■ Task objective
In the entries below, find the line with "Two durations that" and print exactly every line from there up to and including the line with "to VectorE's difference.", with no other lines.

Data records
>>>>>
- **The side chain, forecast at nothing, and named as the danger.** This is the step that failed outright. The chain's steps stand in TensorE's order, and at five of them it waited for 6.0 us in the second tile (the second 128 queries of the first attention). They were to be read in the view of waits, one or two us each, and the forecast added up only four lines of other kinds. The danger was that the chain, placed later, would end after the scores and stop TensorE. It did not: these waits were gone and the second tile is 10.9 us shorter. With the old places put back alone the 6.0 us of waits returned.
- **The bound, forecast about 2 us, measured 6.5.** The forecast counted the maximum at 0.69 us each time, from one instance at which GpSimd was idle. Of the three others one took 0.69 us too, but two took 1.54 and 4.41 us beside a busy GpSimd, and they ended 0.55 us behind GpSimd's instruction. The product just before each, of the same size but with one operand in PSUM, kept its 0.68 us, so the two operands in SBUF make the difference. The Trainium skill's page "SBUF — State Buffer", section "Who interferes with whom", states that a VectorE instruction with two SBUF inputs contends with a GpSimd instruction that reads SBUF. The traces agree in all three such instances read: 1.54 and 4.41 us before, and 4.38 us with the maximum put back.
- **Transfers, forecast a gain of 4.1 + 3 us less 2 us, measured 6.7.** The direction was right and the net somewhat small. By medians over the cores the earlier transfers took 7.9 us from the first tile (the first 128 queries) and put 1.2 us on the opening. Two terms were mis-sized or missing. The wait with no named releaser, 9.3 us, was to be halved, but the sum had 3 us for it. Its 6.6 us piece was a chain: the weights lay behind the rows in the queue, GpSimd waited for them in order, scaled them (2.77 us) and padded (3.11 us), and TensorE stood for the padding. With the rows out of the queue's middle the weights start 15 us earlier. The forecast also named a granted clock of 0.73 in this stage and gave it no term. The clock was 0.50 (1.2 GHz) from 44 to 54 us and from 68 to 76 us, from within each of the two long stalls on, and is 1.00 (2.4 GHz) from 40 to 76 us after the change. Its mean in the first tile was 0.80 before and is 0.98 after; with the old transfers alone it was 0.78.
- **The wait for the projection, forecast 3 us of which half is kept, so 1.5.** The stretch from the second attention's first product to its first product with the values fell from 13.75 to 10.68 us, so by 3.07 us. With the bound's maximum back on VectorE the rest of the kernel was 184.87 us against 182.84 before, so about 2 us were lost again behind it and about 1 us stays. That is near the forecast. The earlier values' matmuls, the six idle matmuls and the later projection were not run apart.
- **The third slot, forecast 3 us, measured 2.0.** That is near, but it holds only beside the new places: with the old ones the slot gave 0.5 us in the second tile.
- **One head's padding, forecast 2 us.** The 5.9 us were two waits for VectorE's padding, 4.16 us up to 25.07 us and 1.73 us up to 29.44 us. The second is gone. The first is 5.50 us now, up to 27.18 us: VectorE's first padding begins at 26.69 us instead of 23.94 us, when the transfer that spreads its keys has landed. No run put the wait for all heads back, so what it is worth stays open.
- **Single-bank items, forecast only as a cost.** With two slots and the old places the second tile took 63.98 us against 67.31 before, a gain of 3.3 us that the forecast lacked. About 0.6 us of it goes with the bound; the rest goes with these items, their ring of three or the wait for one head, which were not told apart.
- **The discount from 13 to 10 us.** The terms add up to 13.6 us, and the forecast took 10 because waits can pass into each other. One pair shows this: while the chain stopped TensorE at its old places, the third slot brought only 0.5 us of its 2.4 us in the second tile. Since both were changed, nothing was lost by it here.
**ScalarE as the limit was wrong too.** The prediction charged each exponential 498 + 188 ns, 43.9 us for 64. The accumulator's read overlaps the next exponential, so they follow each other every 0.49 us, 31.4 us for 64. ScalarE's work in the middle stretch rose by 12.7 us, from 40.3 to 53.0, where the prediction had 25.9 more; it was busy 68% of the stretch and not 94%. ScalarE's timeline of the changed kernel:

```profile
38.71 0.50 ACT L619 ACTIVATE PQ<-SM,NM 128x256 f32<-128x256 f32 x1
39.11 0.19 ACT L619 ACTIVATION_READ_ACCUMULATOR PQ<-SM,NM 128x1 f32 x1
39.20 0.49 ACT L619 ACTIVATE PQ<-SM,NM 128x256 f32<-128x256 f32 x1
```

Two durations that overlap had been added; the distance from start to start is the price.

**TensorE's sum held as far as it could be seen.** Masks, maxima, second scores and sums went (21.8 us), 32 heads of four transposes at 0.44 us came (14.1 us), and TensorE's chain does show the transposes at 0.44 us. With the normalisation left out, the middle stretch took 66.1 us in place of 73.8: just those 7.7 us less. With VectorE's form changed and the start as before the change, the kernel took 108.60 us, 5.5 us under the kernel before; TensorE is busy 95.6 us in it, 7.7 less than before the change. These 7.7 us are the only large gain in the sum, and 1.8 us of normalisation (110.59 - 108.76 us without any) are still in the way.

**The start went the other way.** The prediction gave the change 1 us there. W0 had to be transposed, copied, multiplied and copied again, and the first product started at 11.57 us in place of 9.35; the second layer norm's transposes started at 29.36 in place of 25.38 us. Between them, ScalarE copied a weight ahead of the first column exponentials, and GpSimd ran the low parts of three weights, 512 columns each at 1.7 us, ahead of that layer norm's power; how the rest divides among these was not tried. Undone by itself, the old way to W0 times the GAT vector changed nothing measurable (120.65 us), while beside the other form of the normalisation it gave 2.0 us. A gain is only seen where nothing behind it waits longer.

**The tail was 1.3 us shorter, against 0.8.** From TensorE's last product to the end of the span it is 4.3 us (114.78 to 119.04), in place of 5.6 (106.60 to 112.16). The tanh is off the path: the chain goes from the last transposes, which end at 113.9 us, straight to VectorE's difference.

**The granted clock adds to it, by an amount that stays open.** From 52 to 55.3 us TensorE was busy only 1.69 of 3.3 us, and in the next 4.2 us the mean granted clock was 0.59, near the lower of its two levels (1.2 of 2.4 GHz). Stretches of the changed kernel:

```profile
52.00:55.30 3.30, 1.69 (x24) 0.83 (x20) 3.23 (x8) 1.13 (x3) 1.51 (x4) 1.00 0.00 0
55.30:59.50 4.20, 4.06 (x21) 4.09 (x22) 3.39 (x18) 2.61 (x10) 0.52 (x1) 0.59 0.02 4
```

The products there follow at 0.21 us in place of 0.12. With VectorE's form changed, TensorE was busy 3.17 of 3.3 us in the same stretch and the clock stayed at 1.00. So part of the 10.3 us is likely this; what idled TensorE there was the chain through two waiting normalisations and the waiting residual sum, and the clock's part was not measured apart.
<<<<<
■ Reply to the exercise
Two durations that overlap had been added; the distance from start to start is the price.

**TensorE's sum held as far as it could be seen.** Masks, maxima, second scores and sums went (21.8 us), 32 heads of four transposes at 0.44 us came (14.1 us), and TensorE's chain does show the transposes at 0.44 us. With the normalisation left out, the middle stretch took 66.1 us in place of 73.8: just those 7.7 us less. With VectorE's form changed and the start as before the change, the kernel took 108.60 us, 5.5 us under the kernel before; TensorE is busy 95.6 us in it, 7.7 less than before the change. These 7.7 us are the only large gain in the sum, and 1.8 us of normalisation (110.59 - 108.76 us without any) are still in the way.

**The start went the other way.** The prediction gave the change 1 us there. W0 had to be transposed, copied, multiplied and copied again, and the first product started at 11.57 us in place of 9.35; the second layer norm's transposes started at 29.36 in place of 25.38 us. Between them, ScalarE copied a weight ahead of the first column exponentials, and GpSimd ran the low parts of three weights, 512 columns each at 1.7 us, ahead of that layer norm's power; how the rest divides among these was not tried. Undone by itself, the old way to W0 times the GAT vector changed nothing measurable (120.65 us), while beside the other form of the normalisation it gave 2.0 us. A gain is only seen where nothing behind it waits longer.

**The tail was 1.3 us shorter, against 0.8.** From TensorE's last product to the end of the span it is 4.3 us (114.78 to 119.04), in place of 5.6 (106.60 to 112.16). The tanh is off the path: the chain goes from the last transposes, which end at 113.9 us, straight to VectorE's difference.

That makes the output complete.